Konya’da ilkleri  gerçekleştirdik

Konya’da ilkleri gerçekleştirdik

1991 yılında Merhaba’nın ilk kadrosunda görev alan ve şu an gazetenin Yönetim Kurulu Başkanı olan Rifat Tankut, “Konya’da ilk defa 4 renkli gazeteyi biz bastık. İlk defa web ofset tesislerini kurduk. Konya’da ilkleri gerçekleştiren bir gazete olduk” dedi

Merhaba Gazetesi Yönetim Kurulu Başkanı olan Rifat Tankut, Merhaba’nın dününü ve bugününü anlattı. Tankut, Merhaba Gazetesi’nde işe başlama sürecini de anlattı. Tankut, “Eczacı kalfalığı olarak iş hayatına girdim. Bir gün Ramazan ayında çalışmayalım diyordum. Rıza Güneri’nin gazete kuracağını söylüyordum. Rahmetli Necip Alkan da insanları gazeteye abone yapıyordu. Bir gün yanına gittim. Bekledim bekledim gelmedi. Sonra ben gittim. Akşam telefon geldi. Acele gazeteye gel. Renk ayrımı makinası aldık. Bunu çalıştıracaksın dedi. Ertesi gün Süleyman Yeğenler ile beraber aradılar. O gün Rıza’nın oraya gidipte neden gelmediğini sonradan anladım. Saatlerce mizanpaj üzerinde çalışmışlar.
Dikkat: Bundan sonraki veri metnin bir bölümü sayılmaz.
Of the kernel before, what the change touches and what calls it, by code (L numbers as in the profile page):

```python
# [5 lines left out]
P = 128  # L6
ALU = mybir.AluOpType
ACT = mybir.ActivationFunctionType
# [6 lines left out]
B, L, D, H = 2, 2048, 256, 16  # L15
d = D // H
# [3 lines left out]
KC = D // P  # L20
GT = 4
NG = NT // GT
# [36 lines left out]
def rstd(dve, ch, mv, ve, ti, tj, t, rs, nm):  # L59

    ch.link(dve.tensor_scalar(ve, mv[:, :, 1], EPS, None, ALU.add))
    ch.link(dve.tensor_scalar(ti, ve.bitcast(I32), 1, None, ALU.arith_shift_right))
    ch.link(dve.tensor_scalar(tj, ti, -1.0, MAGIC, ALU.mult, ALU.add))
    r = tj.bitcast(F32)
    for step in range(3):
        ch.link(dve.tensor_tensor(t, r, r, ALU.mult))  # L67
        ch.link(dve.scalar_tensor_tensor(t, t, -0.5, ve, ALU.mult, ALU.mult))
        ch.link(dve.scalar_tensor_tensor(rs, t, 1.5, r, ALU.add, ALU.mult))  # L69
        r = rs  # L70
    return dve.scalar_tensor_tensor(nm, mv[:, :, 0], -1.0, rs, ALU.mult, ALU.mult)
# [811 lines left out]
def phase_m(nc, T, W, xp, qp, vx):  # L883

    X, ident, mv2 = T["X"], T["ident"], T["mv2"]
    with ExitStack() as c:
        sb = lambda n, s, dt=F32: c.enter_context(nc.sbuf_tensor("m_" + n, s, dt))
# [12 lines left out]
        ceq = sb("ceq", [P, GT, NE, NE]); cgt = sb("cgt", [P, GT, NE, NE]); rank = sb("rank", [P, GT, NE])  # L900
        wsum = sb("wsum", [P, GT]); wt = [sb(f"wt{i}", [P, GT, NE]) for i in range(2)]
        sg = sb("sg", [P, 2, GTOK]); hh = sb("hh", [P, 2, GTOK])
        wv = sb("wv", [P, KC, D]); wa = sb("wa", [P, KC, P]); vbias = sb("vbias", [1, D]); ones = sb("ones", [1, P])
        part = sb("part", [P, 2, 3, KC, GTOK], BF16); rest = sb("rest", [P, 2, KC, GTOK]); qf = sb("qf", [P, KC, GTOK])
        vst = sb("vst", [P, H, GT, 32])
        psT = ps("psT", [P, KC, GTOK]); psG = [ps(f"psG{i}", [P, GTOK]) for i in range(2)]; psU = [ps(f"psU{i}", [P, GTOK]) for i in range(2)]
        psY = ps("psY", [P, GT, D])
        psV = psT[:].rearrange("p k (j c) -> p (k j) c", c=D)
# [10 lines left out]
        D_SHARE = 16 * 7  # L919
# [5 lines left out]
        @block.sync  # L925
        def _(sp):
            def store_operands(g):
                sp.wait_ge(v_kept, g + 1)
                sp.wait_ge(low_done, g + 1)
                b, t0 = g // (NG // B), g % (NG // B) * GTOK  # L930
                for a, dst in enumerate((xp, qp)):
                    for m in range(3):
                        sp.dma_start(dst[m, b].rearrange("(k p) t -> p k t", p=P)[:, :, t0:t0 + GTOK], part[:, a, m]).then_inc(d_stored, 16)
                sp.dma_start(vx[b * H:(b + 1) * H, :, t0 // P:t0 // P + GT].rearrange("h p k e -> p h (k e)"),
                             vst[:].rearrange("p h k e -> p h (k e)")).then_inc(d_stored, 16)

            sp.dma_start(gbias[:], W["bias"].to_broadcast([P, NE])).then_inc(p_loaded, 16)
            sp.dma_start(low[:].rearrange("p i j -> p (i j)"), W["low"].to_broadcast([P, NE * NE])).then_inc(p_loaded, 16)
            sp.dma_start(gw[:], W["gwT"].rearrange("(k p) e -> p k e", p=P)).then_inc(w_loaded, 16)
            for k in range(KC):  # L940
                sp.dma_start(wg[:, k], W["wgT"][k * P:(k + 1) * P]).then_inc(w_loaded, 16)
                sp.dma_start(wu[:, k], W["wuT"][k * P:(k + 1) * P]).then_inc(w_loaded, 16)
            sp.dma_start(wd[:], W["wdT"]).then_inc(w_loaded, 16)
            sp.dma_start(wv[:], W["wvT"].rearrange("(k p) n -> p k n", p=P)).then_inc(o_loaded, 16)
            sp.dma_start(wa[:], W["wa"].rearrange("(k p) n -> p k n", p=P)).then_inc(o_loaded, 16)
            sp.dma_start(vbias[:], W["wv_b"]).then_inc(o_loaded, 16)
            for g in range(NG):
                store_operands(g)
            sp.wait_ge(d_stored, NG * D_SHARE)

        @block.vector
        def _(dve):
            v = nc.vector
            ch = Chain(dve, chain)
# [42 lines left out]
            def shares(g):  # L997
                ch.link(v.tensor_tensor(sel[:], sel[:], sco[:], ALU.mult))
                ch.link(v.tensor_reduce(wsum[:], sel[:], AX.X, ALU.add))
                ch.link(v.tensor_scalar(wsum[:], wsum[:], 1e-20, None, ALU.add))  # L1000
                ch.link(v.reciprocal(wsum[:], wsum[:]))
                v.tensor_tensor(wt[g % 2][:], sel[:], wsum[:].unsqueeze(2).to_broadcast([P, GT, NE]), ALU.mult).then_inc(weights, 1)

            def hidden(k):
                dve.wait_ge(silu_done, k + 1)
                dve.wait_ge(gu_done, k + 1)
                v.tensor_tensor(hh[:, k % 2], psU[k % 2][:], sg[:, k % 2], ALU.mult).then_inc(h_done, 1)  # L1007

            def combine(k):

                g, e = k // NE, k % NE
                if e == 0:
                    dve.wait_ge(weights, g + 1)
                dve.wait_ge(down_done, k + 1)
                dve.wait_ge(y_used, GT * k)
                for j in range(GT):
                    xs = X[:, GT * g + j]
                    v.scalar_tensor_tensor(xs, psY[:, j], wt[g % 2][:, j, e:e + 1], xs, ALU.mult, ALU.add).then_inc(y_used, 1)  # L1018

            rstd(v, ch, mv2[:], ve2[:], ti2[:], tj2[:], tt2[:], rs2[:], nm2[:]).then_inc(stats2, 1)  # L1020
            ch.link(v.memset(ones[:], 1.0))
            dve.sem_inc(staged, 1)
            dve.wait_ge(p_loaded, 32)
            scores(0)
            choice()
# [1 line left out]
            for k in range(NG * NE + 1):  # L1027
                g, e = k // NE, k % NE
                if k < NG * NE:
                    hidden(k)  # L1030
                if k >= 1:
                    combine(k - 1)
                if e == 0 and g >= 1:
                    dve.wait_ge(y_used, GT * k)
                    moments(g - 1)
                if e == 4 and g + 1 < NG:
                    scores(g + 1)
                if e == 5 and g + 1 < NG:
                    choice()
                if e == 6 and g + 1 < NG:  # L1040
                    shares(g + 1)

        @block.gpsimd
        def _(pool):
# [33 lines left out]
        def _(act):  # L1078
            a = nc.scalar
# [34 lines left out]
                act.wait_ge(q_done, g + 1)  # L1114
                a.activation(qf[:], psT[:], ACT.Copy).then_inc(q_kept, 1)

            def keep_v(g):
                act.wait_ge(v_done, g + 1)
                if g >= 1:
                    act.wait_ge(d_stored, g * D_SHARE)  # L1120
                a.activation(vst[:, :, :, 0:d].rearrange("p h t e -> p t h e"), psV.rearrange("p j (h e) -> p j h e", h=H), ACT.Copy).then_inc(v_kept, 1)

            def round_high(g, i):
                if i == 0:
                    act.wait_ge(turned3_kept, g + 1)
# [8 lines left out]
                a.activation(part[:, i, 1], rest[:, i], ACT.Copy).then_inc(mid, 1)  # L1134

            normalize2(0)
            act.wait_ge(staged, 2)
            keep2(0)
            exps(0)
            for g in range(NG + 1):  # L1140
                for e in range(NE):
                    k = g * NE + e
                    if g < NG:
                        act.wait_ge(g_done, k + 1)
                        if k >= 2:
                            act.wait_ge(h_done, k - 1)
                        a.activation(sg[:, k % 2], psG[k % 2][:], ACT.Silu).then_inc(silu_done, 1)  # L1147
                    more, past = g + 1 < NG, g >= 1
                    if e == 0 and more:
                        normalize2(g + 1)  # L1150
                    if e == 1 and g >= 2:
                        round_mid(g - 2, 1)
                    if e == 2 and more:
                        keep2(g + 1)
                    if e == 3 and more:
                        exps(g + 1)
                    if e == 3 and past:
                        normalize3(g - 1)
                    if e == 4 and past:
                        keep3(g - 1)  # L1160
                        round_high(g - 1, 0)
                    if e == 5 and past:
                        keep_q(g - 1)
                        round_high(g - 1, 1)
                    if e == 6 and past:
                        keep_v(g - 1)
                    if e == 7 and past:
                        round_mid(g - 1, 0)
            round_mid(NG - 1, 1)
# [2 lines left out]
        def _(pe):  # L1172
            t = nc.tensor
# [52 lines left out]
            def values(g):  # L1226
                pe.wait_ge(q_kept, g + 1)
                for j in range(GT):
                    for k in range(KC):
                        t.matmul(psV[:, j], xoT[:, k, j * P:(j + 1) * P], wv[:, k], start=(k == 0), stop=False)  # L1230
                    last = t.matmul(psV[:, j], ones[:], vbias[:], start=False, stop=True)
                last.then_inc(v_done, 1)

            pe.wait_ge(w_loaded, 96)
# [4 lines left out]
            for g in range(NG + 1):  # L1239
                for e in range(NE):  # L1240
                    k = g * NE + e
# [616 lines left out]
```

Rıza Güneri bana Abi bir tane makine var. Bunu kuracağız çalıştıracağız dedi. Bunların hiçbirini bilmiyordum. Türkiye’de Yarın Gazetesi o zaman bir binanın bodrum katında faaliyet gösteriyordu. Oradaki makinayı aldık İzmir’e gönderdik. Yenisini çalıştırdık. O gün işe başladığım gün oldu. Bir eczane dükkanına renk ayrımı makinasını kurduk. Ankara’dan bir arkadaş geldi. Renk ayrımı makinasını çalıştırdı. Konya’da ilk defa 4 sayfa renkli gazeteyi biz bastık” dedi

İLK YILLAR BÜYÜK SIKINTILAR YAŞADIK

Gazetedeki ilk günlerinde renk ayrımını ve matbaacılığı öğrendiğini dile getiren Tankut, şunları kaydetti: “Ben de orada renk ayrımını öğrenmeye başladım. Fakat gazetede işler yolunda gitmiyordu. Gazete bir anda sıkıntıya girdi. Oradaki adama parasını ödeyemez hale geldik. Sıkıntı bastı. Merhaba Gazetesi’nin bir matbaası yoktu. Basın İlan Kurumu ancak gazeteyi mahalinde bastırılmasına izin veriyordu. O gün için Yeni Meram’da, Yeni Konya’da gazetemiz basılıyordu. İlk zamanlar gazetemizi Kombassan basıyordu. Daha sonra Kombassan çok para istedi. Ofset baskısını basmak çok zordu. Daha sonra Sabri Altun’un Manşet Gazetesi’nde basıldı. Bazı gazeteler ise gazeteyi basmak istemiyordu. İşimiz var diyorlardı. Biz hem renk ayrımını yapıyorduk hem de burada basıyorduk. O zaman müthiş bir ses getirmişti. Tipo baskıdan bir an da ofset baskıya geçtik. Ofset baskı yoktu, matbaa da yoktu. Ankara’da beraber çalıştığımız Burhan isimli arkadaşı Konya’ya davet ettik. Gel beraber yapalım bu işi dedik. Bizim buralardaki matbaayı gezdi. Bu işi kaldıracak matbaalar Konya’da yok dedi. Bizim gazeteyi basacak matbaa olmayınca en son Ankara’da gazete bastırmaya başladık. Burada grafik tasarım hazırlanıyordu. Film çekilecek hale geliyordu. Milli Gazete’nin tesislerinde basılmaya başlandı. Milli Gazetesi 1 hafta 10 gün gazeteyi bastı. Arabamız yoktu. Milli Gazete’ye vardık. Dediler sizin gazeteyi basmayacağız artık. Para ödeyemiyorduk. Kim söyledi dedik. Filan adam söyledi dedi. Adamı aradım. Kardeş kusura bakma basmıyoruz dedi. Adama yalvardık yakardık. Adam da bir daha beni rahatsız etme dedi. Ben de seni rahatsız edeceğim basılıncaya kadar dedim. Gazete basılmadı. Gittik Sabri Altun’a gazetenin basılması konusunda ricada bulunduk. Orada gazeteyi bastırdık. Derken büyük bir sorun olmaya başladı. Gazeteyi Ankara’da bastırdığımız için bizi şikâyet edenler olmuş. Basın İlan Kurumu bize ceza kesti. Gazeteyi bastıracak yer yoktu.”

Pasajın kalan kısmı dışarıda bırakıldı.